WORK REQUEST:
Every line of the material that mentions the word "uniform" should be copied out.

INPUT:
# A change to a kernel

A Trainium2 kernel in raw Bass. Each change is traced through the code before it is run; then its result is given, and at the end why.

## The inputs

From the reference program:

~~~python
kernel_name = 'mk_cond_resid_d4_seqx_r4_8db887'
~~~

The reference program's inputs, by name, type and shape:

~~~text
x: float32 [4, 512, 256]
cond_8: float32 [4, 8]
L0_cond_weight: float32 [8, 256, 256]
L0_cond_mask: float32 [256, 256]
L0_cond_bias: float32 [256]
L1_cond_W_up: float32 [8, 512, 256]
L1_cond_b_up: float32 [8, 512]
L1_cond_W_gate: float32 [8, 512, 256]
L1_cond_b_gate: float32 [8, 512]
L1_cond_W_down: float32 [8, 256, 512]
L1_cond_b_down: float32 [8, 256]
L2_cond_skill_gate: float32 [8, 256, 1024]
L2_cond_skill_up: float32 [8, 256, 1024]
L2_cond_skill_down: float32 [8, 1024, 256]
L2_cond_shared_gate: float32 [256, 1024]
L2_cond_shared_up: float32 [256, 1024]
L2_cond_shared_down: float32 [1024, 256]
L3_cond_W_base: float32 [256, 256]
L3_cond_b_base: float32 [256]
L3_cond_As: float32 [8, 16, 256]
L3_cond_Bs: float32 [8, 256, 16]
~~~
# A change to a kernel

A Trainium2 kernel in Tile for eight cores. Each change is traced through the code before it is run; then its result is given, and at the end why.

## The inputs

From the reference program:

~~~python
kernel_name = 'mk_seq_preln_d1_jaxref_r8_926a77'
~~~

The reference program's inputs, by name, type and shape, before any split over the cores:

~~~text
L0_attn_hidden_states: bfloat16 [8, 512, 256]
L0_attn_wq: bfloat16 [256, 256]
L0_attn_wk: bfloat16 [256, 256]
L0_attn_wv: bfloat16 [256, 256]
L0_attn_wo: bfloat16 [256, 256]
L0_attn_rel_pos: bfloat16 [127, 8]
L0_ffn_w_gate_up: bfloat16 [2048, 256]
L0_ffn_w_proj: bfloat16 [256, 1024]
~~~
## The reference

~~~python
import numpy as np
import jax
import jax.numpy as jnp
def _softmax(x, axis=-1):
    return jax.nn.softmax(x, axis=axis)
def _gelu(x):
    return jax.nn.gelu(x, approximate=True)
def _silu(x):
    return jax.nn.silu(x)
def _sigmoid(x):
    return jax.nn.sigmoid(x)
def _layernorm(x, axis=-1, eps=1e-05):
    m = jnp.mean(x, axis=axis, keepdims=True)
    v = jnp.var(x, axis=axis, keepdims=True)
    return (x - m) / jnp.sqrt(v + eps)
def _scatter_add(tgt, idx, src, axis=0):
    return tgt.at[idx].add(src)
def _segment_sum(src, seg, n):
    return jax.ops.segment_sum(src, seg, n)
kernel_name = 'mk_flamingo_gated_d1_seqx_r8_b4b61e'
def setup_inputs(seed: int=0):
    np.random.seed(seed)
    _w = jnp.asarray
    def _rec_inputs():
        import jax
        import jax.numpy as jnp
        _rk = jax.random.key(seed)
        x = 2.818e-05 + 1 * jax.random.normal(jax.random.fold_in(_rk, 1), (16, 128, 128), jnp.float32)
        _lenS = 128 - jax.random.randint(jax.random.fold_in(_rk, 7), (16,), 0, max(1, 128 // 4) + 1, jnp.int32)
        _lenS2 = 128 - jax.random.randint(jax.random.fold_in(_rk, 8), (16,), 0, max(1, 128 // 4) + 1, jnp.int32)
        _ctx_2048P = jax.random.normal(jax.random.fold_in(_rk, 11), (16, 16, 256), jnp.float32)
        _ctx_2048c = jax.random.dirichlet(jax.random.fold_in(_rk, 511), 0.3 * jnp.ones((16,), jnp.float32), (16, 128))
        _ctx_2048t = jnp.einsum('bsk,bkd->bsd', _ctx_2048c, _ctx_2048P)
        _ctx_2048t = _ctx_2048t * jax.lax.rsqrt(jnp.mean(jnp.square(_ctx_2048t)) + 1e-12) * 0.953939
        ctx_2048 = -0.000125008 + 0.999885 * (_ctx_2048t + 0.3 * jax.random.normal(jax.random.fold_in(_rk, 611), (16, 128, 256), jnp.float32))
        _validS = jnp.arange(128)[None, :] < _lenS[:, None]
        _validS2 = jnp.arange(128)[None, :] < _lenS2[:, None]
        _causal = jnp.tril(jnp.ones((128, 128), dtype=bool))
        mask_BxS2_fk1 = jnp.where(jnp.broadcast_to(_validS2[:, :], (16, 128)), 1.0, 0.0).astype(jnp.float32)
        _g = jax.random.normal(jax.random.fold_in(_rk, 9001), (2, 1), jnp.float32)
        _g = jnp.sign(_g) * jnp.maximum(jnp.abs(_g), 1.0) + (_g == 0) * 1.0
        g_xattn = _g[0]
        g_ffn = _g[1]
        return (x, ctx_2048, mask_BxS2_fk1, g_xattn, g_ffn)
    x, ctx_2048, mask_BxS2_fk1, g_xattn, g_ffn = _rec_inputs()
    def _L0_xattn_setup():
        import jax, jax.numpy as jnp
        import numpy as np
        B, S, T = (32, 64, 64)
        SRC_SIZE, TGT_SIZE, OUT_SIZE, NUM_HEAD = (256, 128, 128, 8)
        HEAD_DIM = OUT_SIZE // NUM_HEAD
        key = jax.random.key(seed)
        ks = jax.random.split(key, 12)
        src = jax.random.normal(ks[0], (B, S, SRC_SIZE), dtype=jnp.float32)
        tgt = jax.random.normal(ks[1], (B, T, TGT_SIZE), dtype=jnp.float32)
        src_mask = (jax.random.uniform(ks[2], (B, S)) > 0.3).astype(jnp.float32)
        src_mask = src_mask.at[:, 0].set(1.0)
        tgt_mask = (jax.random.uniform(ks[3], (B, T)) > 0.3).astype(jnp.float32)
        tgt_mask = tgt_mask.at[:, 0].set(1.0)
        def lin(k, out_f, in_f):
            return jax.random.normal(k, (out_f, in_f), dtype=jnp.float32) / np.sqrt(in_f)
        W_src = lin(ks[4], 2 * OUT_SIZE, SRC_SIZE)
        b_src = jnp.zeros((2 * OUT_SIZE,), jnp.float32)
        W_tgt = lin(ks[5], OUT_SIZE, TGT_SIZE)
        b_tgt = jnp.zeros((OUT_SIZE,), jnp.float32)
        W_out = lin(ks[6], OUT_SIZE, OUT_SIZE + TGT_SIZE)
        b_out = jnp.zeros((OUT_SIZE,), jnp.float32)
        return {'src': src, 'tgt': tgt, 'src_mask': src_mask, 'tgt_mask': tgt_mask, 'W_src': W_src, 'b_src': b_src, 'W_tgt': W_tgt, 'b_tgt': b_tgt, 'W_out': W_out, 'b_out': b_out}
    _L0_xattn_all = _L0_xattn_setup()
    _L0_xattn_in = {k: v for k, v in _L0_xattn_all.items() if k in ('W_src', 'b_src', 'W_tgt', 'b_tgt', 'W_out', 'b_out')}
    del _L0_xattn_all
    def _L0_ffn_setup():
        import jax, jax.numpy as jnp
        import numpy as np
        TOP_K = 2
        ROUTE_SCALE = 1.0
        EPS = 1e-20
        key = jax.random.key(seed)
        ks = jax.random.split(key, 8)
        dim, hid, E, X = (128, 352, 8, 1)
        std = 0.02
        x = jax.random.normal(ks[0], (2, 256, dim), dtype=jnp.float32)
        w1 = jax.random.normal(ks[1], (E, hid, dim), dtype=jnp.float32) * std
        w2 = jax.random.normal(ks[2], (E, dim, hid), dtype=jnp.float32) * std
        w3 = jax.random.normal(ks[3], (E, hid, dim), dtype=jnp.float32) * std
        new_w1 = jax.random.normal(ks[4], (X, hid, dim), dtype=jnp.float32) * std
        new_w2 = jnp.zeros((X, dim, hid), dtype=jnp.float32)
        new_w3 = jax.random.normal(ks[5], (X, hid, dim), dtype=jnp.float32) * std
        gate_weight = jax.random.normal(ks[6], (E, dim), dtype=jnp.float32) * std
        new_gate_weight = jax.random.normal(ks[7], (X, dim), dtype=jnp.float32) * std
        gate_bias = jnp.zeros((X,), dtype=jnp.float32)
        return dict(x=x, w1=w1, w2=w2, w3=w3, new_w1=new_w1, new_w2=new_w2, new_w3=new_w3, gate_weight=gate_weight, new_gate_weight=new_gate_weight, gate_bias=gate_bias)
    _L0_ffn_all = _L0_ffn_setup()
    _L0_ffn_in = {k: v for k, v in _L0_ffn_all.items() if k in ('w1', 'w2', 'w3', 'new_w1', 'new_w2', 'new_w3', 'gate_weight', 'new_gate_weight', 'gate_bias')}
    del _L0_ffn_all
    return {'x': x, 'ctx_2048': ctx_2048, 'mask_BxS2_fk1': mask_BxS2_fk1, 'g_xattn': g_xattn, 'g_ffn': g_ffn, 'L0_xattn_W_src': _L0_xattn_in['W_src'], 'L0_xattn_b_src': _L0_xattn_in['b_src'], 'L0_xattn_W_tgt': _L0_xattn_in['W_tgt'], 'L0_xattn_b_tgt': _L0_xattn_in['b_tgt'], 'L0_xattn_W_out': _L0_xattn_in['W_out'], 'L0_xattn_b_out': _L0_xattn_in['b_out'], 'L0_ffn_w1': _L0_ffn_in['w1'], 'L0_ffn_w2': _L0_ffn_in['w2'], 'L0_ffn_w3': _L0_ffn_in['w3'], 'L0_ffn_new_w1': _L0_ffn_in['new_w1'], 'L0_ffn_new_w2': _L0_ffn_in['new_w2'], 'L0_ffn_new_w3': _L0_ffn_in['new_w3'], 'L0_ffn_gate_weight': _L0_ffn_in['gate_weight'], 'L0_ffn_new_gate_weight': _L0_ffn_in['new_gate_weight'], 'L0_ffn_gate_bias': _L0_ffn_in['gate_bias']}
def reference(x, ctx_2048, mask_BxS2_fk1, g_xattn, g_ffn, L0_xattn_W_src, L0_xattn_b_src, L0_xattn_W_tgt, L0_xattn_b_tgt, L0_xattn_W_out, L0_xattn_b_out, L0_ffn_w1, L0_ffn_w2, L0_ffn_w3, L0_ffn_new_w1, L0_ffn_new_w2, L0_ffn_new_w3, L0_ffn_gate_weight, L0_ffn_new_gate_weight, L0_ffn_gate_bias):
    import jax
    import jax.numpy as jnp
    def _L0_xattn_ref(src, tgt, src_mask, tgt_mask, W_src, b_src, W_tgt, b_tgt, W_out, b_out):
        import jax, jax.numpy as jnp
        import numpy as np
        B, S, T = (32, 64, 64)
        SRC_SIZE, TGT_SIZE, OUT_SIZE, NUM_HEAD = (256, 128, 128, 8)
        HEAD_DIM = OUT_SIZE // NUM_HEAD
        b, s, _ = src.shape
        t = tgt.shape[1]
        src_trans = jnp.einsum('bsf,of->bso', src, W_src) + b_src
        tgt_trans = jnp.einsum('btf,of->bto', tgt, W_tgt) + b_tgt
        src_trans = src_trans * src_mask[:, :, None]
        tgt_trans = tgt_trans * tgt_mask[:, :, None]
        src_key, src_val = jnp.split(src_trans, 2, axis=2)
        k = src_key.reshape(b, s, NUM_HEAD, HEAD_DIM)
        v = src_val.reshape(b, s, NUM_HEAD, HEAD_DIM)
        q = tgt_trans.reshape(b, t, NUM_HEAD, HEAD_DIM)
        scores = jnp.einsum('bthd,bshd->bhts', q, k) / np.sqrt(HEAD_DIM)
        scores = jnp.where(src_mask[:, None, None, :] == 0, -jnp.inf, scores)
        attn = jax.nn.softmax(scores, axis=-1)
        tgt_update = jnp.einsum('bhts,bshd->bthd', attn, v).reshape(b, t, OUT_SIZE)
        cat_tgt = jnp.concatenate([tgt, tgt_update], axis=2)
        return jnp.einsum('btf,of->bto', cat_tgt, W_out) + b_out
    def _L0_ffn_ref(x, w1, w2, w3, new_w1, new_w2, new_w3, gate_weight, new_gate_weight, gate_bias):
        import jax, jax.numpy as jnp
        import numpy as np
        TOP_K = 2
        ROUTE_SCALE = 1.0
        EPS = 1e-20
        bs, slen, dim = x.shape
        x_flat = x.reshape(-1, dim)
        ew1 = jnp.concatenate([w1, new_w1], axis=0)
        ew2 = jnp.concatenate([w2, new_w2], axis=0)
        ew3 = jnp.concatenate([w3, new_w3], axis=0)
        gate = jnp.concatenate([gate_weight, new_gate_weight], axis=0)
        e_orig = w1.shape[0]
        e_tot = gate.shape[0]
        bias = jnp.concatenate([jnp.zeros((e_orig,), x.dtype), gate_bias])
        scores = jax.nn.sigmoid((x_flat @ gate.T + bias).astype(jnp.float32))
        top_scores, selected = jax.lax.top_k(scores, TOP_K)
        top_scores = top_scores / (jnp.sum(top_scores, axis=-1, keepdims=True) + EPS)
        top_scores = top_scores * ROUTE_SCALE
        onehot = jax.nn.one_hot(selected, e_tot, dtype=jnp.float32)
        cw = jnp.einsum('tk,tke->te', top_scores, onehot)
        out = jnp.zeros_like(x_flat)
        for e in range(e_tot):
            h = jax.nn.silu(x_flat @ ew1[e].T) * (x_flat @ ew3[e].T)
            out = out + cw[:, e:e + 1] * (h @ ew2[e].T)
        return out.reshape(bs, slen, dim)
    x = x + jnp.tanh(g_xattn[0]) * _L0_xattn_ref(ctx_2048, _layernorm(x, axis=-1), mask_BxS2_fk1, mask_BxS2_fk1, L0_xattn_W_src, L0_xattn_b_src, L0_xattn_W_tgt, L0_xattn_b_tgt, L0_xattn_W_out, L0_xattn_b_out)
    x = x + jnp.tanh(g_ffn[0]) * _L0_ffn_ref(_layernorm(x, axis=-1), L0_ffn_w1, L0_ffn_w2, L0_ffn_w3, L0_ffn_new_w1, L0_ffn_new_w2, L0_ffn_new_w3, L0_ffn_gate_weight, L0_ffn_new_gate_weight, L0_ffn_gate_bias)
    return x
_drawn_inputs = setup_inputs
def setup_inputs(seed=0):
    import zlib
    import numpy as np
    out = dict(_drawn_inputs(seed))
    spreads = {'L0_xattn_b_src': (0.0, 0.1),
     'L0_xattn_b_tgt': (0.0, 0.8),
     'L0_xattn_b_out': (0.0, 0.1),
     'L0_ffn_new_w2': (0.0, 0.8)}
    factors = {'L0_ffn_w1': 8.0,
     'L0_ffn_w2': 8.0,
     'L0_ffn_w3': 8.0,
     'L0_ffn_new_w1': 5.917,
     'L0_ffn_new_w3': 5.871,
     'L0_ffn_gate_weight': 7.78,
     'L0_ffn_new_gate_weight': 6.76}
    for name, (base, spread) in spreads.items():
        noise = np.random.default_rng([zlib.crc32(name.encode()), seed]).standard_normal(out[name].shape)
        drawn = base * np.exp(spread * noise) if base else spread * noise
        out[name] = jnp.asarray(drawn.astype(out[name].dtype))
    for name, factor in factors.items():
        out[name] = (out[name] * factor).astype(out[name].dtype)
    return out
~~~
--
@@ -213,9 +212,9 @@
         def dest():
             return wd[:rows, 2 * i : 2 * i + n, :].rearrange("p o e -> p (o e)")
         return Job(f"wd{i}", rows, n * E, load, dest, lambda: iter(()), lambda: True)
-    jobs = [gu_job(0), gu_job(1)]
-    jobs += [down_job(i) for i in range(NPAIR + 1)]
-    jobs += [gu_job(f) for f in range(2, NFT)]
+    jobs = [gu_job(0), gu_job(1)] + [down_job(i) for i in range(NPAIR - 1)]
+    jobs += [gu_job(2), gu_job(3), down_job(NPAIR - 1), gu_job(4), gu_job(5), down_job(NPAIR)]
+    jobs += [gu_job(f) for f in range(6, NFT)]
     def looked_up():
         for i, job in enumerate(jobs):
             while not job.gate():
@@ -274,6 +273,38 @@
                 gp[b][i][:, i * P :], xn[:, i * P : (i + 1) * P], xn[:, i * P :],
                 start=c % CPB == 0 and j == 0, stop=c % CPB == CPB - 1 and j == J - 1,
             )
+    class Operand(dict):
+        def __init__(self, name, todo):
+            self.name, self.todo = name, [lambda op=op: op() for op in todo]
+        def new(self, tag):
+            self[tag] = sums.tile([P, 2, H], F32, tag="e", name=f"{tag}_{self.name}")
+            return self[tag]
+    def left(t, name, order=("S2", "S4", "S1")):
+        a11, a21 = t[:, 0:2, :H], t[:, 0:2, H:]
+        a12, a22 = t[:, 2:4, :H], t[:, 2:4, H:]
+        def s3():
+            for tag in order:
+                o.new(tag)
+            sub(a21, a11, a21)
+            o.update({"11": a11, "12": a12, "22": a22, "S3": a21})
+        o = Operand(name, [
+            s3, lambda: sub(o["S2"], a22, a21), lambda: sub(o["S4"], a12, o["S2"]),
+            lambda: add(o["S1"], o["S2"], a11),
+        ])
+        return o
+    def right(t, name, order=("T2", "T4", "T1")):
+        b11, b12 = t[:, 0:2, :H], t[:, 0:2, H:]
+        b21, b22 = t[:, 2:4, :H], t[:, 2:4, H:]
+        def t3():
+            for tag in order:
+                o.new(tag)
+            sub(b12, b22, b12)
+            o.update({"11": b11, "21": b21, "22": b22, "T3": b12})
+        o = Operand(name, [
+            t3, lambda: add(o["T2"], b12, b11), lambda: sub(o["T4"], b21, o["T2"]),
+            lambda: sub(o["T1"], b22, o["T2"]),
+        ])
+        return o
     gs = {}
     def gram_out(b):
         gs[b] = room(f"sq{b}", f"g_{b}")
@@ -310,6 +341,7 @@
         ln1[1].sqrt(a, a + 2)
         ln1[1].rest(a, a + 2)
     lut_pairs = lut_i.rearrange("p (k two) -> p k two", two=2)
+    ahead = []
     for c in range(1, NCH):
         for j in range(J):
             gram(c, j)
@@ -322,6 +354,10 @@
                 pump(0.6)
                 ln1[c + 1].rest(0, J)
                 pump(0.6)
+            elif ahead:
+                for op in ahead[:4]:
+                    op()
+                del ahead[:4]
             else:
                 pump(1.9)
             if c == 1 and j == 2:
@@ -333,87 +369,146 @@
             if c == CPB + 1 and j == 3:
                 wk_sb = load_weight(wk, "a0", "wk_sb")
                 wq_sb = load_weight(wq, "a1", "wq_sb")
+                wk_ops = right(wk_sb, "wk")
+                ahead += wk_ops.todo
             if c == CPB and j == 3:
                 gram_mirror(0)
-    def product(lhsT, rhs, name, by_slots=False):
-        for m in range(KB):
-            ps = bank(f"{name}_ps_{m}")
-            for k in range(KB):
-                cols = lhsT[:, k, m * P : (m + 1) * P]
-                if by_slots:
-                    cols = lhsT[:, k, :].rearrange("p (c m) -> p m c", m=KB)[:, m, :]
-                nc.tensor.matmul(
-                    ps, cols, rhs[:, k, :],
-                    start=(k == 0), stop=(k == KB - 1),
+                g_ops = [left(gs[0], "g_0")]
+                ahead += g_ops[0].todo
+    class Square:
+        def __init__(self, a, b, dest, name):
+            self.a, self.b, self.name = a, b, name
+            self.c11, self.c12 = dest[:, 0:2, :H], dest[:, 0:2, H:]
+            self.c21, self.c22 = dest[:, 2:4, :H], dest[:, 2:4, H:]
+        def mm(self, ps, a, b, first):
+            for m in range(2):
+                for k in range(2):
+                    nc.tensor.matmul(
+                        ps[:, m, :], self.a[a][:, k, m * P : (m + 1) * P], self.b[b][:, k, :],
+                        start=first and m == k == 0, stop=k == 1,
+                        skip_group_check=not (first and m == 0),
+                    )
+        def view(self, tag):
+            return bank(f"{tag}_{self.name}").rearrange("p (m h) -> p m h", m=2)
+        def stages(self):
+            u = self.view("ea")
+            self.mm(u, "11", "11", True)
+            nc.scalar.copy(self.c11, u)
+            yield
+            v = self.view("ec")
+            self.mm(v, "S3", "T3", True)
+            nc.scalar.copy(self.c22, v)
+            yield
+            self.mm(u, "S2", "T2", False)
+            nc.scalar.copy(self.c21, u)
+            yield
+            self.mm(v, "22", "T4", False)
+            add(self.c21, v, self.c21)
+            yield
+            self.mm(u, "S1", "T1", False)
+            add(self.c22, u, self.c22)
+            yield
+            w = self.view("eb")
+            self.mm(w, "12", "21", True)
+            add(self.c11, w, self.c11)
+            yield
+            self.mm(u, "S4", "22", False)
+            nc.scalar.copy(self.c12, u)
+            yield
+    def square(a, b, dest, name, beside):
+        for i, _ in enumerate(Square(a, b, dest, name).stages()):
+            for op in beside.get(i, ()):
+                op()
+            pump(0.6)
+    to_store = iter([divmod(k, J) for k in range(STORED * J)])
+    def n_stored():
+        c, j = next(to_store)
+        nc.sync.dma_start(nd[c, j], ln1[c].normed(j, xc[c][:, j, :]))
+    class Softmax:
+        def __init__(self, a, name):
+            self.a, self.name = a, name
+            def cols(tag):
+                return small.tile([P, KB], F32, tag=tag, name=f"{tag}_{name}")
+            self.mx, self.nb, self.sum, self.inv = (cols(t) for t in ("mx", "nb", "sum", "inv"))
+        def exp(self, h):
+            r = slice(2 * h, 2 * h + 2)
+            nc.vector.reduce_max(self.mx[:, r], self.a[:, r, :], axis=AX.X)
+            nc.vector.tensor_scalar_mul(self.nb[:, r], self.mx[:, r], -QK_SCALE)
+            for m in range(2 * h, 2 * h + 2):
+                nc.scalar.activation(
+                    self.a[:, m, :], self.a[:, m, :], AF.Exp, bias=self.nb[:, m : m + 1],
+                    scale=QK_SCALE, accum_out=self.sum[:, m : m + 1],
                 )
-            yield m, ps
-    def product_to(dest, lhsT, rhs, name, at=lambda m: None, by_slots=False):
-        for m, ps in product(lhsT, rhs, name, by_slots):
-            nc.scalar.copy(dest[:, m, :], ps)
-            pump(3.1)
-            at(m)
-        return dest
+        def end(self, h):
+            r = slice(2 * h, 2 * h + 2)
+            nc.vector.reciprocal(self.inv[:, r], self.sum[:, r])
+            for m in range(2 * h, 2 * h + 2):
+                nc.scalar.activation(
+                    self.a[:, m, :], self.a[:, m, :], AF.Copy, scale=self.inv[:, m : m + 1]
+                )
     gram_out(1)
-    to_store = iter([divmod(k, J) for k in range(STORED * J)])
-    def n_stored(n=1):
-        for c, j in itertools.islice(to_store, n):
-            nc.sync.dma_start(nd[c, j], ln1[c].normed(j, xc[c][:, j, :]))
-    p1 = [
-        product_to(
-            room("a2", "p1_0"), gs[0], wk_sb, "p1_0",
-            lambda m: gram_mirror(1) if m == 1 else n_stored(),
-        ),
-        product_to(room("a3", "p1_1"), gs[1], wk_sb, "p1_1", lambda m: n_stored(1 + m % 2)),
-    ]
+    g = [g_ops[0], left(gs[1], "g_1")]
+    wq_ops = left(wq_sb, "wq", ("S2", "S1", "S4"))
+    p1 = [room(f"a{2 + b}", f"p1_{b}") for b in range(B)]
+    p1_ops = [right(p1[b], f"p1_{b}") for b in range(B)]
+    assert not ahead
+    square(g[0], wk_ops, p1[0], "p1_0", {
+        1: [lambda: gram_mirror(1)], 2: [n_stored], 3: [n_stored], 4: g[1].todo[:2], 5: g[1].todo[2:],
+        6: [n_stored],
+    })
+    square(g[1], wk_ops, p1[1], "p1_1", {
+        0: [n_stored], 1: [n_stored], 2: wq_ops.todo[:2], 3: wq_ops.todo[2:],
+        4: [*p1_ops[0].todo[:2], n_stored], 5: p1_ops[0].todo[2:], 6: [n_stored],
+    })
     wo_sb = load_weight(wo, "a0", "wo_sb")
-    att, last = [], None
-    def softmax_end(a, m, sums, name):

TASK RESPONSE:
        src_mask = (jax.random.uniform(ks[2], (B, S)) > 0.3).astype(jnp.float32)
        tgt_mask = (jax.random.uniform(ks[3], (B, T)) > 0.3).astype(jnp.float32)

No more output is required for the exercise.